European Journal of Mechanics - A/Solids ( IF 4.1 ) Pub Date : 2021-01-24 , DOI: 10.1016/j.euromechsol.2021.104223 Georgiy M. Sevastyanov
The paper presents an analytical solution to the coupled problem of spherically symmetric elastic-plastic deformation accompanied by heating of the material due to the plastic dissipation, which in turn changes the mechanical properties of the material. The dependence of both elastic and plastic mechanical properties of the material on temperature can be arbitrary. Both elastic and plastic deformations are assumed to be finite.
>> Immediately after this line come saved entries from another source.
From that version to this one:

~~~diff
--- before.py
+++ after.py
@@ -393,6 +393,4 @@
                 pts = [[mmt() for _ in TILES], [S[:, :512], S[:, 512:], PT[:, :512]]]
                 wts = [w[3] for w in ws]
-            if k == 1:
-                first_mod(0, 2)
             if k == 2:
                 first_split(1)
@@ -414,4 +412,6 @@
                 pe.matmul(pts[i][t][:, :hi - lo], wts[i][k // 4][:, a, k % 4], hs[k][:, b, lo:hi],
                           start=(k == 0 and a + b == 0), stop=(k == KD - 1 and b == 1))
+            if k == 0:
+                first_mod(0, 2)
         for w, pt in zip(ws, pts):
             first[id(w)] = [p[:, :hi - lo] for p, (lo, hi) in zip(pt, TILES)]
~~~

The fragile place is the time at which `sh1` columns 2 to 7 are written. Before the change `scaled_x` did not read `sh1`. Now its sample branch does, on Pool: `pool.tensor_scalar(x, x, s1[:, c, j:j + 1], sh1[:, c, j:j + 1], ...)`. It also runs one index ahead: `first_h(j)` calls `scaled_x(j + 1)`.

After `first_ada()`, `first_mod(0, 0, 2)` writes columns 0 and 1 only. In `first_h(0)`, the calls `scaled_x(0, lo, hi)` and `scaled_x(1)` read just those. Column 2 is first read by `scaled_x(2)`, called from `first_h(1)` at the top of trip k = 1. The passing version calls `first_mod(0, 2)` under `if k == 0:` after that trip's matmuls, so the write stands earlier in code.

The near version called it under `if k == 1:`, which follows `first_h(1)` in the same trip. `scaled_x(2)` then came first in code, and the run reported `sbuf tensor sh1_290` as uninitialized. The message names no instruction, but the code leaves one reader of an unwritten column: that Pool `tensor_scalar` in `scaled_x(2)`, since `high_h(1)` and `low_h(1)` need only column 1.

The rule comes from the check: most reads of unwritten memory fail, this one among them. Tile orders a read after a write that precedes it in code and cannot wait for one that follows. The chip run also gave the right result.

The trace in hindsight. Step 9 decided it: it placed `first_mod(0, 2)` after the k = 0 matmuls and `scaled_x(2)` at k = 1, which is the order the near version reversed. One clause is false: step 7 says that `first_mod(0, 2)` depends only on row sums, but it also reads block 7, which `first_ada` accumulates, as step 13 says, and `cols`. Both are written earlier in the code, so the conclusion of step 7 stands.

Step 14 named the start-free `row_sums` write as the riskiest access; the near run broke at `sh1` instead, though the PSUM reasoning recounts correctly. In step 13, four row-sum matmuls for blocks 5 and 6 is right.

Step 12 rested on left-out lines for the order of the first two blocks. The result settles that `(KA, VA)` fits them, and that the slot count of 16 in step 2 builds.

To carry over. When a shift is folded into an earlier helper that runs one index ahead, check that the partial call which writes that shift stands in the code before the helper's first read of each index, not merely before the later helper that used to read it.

The thermal expansion of material is neglected. Heating is assumed to be adiabatic. Instead of a spatial coordinate, temperature is considered as an independent monotonic variable. This made it possible to reduce the problem to solving the first order ODE. The obtained solution is valid for any incompressible hyperelastic solid with arbitrary pressure-independent non-singular yield condition, perfectly-plastic or isotropic strain-hardening/softening. Example of solution for the linear thermal-softening and strain hardening material with tension-compression asymmetry in yielding is given.
中文翻译:
各向同性不可压缩材料中绝热加热效应对球腔弹塑性收缩/膨胀的影响
本文提出了一种解决方案,解决了由于塑性耗散而伴随着材料加热而引起的球对称弹塑性变形耦合问题,进而改变了材料的机械性能。材料的弹性和塑性机械性能对温度的依赖性可以是任意的。假定弹性变形和塑性变形都是有限的。材料的热膨胀被忽略。假定加热是绝热的。代替空间坐标,温度被认为是独立的单调变量。这使得可以减少解决一阶ODE的问题。所获得的解适用于具有任意压力无关的非奇异屈服条件的任何不可压缩的超弹性固体,完全塑性或各向同性的应变硬化/软化。给出了屈服压缩不对称的线性热软化和应变硬化材料的解决方案示例。